Eine Neuerung des SM8975 wird sein, dass er zwei Matrix-ALU-Blöcke innerhalb der Grafikeinheit enthalten wird. Diese wurden von den Ingenieuren speziell zur Beschleunigung komplexer mathematischer Operationen entwickelt, und es überrascht nicht, dass sie vor allem bei Aufgaben im Bereich der künstlichen Intelligenz nützlich sein werden. Es könnte lokale KI-Funktionen erheblich unterstützen, und auch die vom Unternehmen angekündigte AI Frame Fusion-Technologie wird auf den Matrix-ALU-Blöcken basieren. 

Es wird gemunkelt, dass der leistungsstärkere Adreno 850 mit dem doppelten Matrix-ALU-Prozessor so exklusiv sein wird, dass er selbst im einfachen Snapdragon 8 Elite Gen 6 (SM8950) fehlen wird.
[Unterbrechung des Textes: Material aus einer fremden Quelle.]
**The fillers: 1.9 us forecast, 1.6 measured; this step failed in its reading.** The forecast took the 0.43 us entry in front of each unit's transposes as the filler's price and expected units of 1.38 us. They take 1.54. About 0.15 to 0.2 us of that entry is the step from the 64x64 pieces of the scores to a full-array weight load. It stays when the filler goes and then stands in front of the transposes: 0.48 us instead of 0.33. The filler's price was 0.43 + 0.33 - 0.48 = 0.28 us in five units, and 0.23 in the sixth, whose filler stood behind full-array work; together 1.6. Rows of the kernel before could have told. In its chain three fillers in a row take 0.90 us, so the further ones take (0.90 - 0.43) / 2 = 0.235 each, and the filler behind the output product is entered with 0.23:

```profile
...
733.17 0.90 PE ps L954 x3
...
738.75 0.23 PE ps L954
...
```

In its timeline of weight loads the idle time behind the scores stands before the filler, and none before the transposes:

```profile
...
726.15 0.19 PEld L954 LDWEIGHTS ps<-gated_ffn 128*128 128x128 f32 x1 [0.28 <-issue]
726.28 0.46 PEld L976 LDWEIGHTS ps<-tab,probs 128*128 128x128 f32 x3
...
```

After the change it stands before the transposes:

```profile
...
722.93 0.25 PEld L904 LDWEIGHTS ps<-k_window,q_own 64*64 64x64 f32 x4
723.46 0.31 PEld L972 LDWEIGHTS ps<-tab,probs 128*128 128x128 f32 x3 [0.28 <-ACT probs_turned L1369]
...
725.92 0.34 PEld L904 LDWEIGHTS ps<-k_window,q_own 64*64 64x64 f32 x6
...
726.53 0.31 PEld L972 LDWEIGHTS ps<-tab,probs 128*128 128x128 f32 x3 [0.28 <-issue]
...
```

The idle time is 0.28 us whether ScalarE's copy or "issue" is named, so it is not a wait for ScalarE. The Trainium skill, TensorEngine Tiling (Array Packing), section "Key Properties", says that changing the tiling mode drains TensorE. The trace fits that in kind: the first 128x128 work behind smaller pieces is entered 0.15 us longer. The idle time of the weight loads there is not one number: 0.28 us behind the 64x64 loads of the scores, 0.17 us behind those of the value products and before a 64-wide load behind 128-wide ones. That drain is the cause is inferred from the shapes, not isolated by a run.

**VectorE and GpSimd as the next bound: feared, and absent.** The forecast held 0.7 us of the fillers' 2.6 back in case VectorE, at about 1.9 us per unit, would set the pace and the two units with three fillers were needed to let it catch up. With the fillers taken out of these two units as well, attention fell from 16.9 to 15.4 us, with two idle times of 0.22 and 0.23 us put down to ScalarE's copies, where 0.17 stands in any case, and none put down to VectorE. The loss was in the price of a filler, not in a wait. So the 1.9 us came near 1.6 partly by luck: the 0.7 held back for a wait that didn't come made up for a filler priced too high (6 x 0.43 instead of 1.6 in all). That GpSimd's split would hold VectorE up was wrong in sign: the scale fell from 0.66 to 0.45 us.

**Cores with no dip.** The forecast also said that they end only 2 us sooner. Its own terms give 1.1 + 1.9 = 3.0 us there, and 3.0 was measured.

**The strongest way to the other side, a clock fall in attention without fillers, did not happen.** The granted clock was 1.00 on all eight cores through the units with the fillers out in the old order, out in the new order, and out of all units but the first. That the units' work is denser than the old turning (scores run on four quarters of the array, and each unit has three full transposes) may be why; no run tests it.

Sollte sich dies tatsächlich so entwickeln, wird nur ein recht kleiner Kreis von Nutzern in den Genuss der Vorteile von „AI Frame Fusion“ kommen.

Wenn alles nach Plan verläuft, wird Qualcomm am 22. September die neue Snapdragon-8-Elite-Generation vorstellen. Xiaomi werden dann als Erste auf dieser Grundlage ein/mehrere High-End-Smartphones ankündigen.